To bring cultural awareness to World Cup visitors, Qatar held the Mzayen World Cup — a pageant for camels.
Like all good pageant contestants, Nazaa'a displayed not only dazzling beauty but also poise and grace.
She batted her eyelashes and flashed a toothy smile for the television cameras at the Mzayen World Cup, a pageant held in the Qatari desert about 25 kilometres (15 miles) away from Doha and soccer's World Cup.
Nazaa'a, mind you, is a camel.
Nazaa'a is a majestic creature that overcame several preliminary rounds and hundreds of other camels to win the pageant at Qatar Camel Mzayen Club on Friday.
The event was sponsored by the Ministry of Sports and Youth, in conjunction with the Supreme Committee for Delivery and Legacy, the local World Cup organising committee.
Nazaa'a was one of 15 camels who competed for the crown, parading by fans while wearing bejewelled collars and draped with strings of gemstones.
“I thought our camel was better than Ronaldo and Messi,” joked Jassim al Kuwari, part of the family that owns Nazaa'a.
These events are held regularly throughout the Middle East, where the people have connected with camels for generations.

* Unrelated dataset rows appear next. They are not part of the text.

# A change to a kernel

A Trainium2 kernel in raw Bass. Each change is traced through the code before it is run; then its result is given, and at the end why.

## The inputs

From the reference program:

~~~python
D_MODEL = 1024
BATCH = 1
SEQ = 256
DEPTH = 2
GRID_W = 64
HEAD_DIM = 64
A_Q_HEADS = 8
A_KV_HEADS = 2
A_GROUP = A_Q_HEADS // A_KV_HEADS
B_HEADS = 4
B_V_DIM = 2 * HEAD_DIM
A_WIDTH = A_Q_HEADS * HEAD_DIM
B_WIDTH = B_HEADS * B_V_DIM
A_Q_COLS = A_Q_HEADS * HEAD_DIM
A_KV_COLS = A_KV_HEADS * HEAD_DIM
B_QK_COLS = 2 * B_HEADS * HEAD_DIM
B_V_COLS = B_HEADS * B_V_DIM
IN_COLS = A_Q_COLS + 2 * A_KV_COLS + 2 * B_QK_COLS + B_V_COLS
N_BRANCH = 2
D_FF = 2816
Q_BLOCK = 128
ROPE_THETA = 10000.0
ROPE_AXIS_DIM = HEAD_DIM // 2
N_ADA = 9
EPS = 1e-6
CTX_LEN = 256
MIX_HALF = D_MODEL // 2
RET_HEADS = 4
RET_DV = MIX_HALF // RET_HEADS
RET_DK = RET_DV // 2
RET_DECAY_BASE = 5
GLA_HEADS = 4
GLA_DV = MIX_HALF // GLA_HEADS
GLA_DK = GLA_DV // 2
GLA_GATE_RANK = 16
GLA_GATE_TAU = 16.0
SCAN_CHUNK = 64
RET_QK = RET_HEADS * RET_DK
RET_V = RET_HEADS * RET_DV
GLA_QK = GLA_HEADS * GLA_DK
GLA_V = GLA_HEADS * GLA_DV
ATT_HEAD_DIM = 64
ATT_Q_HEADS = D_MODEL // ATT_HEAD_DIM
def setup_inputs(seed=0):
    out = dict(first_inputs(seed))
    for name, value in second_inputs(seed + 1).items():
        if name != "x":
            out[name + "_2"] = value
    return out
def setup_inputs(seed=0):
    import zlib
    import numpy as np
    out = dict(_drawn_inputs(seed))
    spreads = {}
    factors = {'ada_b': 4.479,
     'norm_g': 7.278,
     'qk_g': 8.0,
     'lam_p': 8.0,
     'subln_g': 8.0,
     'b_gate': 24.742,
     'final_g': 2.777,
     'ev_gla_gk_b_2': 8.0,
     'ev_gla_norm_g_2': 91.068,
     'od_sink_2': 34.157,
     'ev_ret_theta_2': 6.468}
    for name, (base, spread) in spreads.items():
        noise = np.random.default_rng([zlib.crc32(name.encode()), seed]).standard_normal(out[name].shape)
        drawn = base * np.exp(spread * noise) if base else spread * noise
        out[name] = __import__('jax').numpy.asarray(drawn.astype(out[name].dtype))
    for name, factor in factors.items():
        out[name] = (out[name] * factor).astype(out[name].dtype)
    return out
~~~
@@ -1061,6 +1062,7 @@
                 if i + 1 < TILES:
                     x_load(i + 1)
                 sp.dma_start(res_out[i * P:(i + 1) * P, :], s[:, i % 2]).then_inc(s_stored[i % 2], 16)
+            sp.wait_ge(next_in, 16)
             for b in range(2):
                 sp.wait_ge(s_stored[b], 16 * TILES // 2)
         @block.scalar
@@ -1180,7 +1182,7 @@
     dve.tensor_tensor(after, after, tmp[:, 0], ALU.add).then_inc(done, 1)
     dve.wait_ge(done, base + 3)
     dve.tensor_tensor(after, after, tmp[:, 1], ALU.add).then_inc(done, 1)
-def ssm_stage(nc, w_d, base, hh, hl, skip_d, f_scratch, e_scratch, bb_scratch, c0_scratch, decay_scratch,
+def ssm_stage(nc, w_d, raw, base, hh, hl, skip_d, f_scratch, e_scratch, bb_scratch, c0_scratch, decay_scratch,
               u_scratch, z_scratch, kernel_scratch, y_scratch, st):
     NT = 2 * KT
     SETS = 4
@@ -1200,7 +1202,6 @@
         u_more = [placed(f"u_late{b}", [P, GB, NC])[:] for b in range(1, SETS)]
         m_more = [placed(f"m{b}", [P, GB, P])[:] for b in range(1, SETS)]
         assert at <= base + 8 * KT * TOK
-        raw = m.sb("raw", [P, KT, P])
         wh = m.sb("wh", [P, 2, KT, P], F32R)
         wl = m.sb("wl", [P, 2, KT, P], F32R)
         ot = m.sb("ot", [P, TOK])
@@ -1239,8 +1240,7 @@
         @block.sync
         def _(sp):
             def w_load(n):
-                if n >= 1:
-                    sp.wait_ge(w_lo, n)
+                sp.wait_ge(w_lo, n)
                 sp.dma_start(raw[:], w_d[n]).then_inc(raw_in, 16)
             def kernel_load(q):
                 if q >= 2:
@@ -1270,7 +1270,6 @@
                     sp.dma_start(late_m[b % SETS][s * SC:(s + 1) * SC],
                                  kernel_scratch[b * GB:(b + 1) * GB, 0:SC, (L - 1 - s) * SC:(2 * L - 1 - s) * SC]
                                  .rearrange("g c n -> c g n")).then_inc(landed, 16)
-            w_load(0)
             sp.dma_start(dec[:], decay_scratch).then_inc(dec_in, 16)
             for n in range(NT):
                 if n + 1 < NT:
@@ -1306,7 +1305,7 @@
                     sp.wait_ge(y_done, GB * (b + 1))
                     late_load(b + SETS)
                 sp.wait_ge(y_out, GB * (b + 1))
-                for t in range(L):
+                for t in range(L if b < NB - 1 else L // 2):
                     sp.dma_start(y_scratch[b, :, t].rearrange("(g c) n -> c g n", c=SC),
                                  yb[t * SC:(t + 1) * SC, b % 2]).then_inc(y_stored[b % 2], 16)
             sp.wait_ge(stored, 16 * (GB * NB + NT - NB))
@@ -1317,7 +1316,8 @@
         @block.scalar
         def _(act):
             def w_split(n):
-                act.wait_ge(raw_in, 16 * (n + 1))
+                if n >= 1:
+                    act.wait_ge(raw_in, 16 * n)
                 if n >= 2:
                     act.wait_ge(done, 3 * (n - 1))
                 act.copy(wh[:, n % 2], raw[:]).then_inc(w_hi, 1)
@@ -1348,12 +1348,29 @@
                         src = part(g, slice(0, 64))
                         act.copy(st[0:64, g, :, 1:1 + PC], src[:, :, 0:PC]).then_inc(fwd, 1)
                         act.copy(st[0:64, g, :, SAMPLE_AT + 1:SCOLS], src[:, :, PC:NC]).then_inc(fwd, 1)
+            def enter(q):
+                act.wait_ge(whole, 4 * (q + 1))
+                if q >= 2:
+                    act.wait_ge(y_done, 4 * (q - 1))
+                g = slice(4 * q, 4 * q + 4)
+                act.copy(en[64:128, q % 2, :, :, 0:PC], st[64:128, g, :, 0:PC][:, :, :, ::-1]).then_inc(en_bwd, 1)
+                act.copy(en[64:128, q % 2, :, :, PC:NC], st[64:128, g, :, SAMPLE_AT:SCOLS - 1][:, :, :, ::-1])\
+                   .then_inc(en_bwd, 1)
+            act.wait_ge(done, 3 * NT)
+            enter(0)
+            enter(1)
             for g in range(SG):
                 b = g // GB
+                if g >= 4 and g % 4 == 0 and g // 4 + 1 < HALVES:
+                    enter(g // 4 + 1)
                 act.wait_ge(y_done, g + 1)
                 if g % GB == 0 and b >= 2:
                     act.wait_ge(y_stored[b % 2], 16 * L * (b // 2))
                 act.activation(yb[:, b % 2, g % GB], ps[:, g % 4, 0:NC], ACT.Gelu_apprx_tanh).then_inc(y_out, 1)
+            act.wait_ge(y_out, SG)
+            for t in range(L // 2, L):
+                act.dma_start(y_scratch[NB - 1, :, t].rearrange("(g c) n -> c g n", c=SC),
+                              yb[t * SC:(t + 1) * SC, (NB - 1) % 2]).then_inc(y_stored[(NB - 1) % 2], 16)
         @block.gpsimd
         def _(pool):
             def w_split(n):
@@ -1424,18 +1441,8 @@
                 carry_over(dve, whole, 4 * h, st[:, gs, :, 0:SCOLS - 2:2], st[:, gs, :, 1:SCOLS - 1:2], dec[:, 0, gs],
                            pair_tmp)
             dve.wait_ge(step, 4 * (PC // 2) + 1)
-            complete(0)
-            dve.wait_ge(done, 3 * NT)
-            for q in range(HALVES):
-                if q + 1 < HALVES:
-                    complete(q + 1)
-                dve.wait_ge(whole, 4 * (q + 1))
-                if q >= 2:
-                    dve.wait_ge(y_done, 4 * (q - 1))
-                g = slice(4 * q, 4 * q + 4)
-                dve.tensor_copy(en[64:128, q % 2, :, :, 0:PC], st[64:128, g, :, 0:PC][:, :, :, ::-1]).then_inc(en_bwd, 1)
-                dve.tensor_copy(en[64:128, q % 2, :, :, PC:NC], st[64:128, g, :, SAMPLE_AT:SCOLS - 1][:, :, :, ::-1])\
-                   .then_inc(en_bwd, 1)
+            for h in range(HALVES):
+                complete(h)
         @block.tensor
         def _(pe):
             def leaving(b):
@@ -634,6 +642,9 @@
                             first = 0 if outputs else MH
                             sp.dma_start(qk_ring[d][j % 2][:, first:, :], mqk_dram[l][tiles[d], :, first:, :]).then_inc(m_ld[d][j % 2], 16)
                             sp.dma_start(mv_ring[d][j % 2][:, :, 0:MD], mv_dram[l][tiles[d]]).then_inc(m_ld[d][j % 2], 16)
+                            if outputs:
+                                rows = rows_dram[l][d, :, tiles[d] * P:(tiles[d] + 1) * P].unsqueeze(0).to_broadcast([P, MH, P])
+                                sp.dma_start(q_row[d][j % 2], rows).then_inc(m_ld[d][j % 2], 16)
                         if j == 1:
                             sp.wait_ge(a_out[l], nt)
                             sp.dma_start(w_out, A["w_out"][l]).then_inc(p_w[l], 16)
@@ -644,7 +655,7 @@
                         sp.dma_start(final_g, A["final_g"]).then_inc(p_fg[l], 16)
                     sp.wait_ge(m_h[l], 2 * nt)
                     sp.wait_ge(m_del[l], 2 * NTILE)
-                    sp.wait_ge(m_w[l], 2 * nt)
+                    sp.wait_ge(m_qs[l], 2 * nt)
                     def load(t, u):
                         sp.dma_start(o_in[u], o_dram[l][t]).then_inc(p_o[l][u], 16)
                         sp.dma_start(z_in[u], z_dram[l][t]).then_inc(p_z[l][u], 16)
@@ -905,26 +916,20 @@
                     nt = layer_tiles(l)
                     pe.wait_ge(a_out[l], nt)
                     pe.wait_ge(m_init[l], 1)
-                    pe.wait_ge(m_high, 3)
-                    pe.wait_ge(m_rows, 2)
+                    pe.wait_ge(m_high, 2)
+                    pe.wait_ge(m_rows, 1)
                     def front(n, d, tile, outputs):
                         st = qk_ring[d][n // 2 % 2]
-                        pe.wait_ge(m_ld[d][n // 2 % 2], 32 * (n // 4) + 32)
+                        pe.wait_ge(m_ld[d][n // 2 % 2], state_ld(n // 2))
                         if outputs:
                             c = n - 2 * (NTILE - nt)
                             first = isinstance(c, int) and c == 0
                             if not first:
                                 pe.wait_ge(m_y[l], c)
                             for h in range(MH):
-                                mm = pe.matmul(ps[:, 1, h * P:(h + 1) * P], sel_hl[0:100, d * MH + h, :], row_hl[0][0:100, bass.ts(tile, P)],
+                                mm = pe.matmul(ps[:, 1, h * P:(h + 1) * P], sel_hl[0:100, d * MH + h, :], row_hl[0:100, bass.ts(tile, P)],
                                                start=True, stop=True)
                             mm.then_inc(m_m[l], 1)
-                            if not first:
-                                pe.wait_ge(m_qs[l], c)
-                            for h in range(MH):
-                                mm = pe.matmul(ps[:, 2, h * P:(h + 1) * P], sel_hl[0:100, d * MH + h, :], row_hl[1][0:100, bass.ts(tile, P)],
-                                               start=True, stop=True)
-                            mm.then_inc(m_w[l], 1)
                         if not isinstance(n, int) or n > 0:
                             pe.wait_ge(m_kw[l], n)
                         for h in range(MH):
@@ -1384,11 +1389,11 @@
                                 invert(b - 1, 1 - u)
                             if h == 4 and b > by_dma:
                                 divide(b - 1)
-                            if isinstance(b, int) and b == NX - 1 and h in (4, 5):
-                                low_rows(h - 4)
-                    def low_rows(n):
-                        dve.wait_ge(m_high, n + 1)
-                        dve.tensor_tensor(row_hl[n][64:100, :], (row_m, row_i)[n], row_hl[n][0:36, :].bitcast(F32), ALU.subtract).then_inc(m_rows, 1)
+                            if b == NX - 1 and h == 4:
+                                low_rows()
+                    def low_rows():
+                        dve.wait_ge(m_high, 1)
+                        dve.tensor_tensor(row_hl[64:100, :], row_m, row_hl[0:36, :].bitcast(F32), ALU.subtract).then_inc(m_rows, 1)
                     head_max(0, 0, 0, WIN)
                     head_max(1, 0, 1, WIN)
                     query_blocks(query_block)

“This is our culture. This is from long time ago, from our fathers and grandfathers," Al Kuwari said.
"Today is a competition, a beauty competition. We like these camels. We give them names. It’s like a family."
Visitors were greeted by a camel jingle “Welcome to the Camel Competition” and served Karak, a spiced tea with milk.
Owners and their families sat in an air-conditioned luxury tent with red velvet chairs and a glass wall to watch the competition.
Make no mistake, this a serious contest: A doctor is on staff to make sure the animals don't use fillers or Botox to make them more beautiful.
Last December dozens of camels were disqualified from the King Abdulaziz Camel Festival in Saudi Arabia for cosmetic enhancements.
Then there's the money: The winner, runner-up and third place camels all receive trophies. Nazaa's owners earned $55,000 (200,000 Qatari riyals).
“I have been with camels and their contests since I was a child,” camel owner Hamad al Greissi said.
“Camels were there before planes and cars. They were called the ships of the desert. After modern vehicles, the camels became less popular, but they still hold a big place in our culture.”